Confidence Intervals with Bootstrapping

Chapter 12

In groups

  • Discuss Homework: Chapter 12, #1, 3, 7

Confidence Intervals


Goal is to estimate a population parameter

\(p\) – true value of a parameter (usually unknown)

\(\hat {p}\) – sample statistic


How confident can we be that the value of \(\hat {p}\) is close to \(p\)?

Case Study

A medical consultant helps guide transplant patients through all the stages of surgery. Out of a total of 62 clients, only 3 had complications:

\[ \hat{p} = 3/62 = 0.048 \]

Consultant claims that her rate is less than the national rate of 10%.

Question – how confident can we be that \(p\) is less than the national rate of 0.1?

Distributions

We know that there’s some variation in the data. But how much?

If this particular consultant had another 62 clients, how many of them might have complications?


This is similar to what we did last week.

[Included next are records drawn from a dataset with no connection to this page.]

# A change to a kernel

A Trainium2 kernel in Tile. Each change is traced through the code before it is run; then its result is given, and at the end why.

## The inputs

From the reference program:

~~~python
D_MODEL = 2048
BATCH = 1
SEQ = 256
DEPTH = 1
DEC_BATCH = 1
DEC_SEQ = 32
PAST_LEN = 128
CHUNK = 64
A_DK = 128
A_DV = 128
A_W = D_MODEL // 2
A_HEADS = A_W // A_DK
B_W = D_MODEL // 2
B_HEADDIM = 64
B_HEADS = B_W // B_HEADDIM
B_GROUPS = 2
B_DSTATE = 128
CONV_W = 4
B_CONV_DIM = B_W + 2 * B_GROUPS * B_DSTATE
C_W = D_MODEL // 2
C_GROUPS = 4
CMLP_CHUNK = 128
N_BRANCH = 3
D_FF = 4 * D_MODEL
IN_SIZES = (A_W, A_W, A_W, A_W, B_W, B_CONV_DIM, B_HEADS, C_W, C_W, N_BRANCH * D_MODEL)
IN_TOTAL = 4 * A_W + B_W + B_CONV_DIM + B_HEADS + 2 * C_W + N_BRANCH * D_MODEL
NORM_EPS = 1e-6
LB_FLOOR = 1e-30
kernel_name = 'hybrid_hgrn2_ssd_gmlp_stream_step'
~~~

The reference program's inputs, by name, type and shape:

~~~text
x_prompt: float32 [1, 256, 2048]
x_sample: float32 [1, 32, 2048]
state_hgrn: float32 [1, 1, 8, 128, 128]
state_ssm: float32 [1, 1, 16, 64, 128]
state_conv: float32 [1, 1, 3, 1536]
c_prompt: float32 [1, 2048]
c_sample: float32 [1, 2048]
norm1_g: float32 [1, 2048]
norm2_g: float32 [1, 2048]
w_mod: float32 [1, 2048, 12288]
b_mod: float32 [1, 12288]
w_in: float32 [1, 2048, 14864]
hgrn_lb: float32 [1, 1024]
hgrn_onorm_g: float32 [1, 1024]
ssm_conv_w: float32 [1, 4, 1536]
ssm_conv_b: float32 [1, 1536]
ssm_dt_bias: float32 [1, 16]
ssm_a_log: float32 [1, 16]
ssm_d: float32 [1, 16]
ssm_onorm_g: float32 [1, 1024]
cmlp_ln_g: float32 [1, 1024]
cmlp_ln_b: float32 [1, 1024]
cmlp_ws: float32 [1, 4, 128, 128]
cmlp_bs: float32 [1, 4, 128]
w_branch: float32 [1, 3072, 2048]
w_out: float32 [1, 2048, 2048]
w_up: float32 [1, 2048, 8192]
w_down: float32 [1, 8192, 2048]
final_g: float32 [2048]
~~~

We need to know the sampling distribution.

Two Steps

  1. Find the distribution

  2. Use the distribution to find confidence interval

Step 1 – Find Sampling Distribution

  • Determine with math!
    We’ll come back to this in Chapter 13.

  • Bootstrapping!
    Use the observed proportion to construct a new population and resample from that.

  • Someone else gives this to us. (e.g. see Chapter 12 homework)

Bootstrap

Want 62 new outcomes each with a 0.048 chance of having a complication. Put 62 marbles in a bag

  • 3 labeled “C”
  • 59 labeld “NC”
  1. pick a marble
  2. note outcome
  3. put back into bag (sample with replacement)
  4. repeat

Resample #1

“NC”, “NC”, “NC”, “NC”, “NC”, “C”, “NC”, “C”, “NC”, “NC”, “NC”, “NC”, “NC”, “NC”, “NC”, “NC”, “NC”, “NC”, “C”, “NC”, “NC”, “NC”, “NC”, “NC”, “NC”, “NC”, “NC”, “NC”, “NC”, “NC”, “NC”, “NC”, “NC”, “NC”, “NC”, “NC”, “NC”, “NC”, “NC”, “NC”, “NC”, “NC”, “NC”, “NC”, “NC”, “NC”, “NC”, “NC”, “NC”, “NC”, “NC”, “NC”, “NC”, “NC”, “NC”, “C”, “NC”, “NC”, “NC”, “C”, “NC”, “NC”


Complications: 5/62 = 0.081

Resample many times to get sample distribution

set.seed(25) 

boot_dist_donor <- organ_donor |>
  specify(response = outcome, success = "complication") |>
  generate(reps = 1000, type = "bootstrap") |>
  calculate(stat = "prop")

Visualize

boot_dist_donor |>
  ggplot( aes(x = stat)) +
  geom_histogram(binwidth = 0.011, col="white")

Visualize

visualize(boot_dist_donor)

Step 2 – Use Sampling Distribution to get confidence interval

Estimate 95% confidence interval from graph

95% confidence interval

Confidence Interval #2

boot_dist_donor |>
  summarize(
    lower = quantile( stat, 0.025),
    upper = quantile( stat, 0.975)
  )
# A tibble: 1 × 2
  lower upper
  <dbl> <dbl>
1     0 0.113

Confidence Interval #3

ci <- boot_dist_donor |>
  get_confidence_interval(level = 0.95)

ci
# A tibble: 1 × 2
  lower_ci upper_ci
     <dbl>    <dbl>
1        0    0.113

visualize

visualize(boot_dist_donor) +
  shade_confidence_interval(ci)

Interpretation

We are 95% confident that the true proportion is between 0.0 and 0.113.

Notice that this interval contains the national rate of 0.1.

Therefore we cannot be confident (at a 95% level) that true proportion is less than 10%!